_Required action_: Every line of the records below from the line with "4. Crossing into" up to and including the line with "all four banks." must be reproduced exactly, and no line outside that range.

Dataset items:
__________

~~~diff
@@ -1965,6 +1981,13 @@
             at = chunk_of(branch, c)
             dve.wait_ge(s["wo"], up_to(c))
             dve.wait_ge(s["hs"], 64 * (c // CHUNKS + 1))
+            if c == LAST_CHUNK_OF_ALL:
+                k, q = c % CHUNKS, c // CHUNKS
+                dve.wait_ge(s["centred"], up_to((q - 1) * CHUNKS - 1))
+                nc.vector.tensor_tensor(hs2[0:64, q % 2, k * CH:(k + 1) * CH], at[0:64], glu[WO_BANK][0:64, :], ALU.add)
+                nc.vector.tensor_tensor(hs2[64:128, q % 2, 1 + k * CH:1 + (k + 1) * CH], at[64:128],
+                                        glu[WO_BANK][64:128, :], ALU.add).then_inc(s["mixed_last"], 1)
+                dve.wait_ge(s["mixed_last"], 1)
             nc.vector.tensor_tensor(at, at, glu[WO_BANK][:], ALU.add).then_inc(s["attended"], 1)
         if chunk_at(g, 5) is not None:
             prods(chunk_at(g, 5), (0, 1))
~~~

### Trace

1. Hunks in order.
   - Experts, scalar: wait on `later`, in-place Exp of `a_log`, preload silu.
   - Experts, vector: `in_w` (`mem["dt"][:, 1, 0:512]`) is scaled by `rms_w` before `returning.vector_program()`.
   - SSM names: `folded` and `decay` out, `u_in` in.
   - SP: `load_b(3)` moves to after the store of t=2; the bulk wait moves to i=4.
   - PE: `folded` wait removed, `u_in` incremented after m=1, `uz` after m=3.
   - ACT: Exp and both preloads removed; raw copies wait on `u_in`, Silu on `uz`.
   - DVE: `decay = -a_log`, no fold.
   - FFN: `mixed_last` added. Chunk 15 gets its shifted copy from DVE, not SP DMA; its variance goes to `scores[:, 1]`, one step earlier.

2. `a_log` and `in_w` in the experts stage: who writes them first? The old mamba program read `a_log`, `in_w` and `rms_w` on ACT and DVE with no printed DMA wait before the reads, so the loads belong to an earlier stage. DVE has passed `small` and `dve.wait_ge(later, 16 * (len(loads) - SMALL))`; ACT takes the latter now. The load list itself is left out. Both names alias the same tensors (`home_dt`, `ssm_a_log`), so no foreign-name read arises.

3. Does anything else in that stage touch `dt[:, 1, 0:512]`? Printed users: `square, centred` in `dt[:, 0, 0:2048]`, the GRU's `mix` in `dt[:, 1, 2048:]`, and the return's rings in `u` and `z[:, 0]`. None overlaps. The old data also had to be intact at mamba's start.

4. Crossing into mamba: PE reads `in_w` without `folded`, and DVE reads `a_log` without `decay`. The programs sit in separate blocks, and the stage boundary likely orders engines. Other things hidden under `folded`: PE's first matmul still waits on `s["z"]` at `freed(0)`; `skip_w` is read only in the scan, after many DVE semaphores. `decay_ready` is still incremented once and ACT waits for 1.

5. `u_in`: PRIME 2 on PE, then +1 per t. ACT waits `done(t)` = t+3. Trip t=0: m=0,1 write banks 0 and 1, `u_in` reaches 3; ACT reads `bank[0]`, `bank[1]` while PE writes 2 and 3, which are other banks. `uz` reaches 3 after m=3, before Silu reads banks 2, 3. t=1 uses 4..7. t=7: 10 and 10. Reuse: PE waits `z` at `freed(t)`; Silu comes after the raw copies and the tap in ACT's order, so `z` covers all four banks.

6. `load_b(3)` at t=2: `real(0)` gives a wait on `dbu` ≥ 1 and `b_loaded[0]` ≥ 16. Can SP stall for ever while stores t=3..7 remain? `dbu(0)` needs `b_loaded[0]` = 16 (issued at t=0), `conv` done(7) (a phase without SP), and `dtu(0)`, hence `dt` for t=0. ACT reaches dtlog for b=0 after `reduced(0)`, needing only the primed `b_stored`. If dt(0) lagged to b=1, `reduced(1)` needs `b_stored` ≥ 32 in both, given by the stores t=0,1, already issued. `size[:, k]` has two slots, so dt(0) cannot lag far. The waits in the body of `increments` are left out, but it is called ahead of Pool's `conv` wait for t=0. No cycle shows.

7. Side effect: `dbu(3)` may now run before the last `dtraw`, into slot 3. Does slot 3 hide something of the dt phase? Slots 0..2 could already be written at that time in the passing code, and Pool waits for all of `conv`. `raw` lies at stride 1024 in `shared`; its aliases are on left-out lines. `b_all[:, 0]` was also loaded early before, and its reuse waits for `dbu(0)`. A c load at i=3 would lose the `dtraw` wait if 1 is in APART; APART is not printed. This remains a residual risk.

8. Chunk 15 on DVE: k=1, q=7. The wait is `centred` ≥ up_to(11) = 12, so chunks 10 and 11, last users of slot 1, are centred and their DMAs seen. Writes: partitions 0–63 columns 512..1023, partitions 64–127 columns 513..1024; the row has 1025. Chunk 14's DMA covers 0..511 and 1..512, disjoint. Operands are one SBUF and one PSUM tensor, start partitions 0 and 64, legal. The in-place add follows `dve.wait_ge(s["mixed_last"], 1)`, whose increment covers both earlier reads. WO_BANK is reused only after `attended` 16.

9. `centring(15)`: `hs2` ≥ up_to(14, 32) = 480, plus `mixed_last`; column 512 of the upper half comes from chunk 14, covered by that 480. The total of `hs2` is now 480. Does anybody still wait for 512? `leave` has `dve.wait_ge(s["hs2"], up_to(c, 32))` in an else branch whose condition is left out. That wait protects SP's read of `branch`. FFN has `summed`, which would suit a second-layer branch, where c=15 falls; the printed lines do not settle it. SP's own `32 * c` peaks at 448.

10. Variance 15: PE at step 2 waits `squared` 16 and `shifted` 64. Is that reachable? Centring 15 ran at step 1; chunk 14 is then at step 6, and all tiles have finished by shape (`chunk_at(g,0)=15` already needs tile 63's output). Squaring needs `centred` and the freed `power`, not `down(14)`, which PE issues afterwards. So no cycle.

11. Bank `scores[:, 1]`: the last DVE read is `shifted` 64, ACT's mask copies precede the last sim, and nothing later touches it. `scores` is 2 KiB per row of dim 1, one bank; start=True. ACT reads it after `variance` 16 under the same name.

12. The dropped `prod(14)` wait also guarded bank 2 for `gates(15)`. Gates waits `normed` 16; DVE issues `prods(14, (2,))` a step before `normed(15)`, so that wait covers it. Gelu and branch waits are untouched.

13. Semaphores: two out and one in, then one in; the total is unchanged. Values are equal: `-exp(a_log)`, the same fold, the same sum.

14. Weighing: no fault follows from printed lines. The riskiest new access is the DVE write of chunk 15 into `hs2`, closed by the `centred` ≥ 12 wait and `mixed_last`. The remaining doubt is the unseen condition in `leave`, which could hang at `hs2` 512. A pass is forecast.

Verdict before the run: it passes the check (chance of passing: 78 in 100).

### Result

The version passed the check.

__________

_Solution to this exercise_:
4. Crossing into mamba: PE reads `in_w` without `folded`, and DVE reads `a_log` without `decay`. The programs sit in separate blocks, and the stage boundary likely orders engines. Other things hidden under `folded`: PE's first matmul still waits on `s["z"]` at `freed(0)`; `skip_w` is read only in the scan, after many DVE semaphores. `decay_ready` is still incremented once and ACT waits for 1.

5. `u_in`: PRIME 2 on PE, then +1 per t. ACT waits `done(t)` = t+3. Trip t=0: m=0,1 write banks 0 and 1, `u_in` reaches 3; ACT reads `bank[0]`, `bank[1]` while PE writes 2 and 3, which are other banks. `uz` reaches 3 after m=3, before Silu reads banks 2, 3. t=1 uses 4..7. t=7: 10 and 10. Reuse: PE waits `z` at `freed(t)`; Silu comes after the raw copies and the tap in ACT's order, so `z` covers all four banks.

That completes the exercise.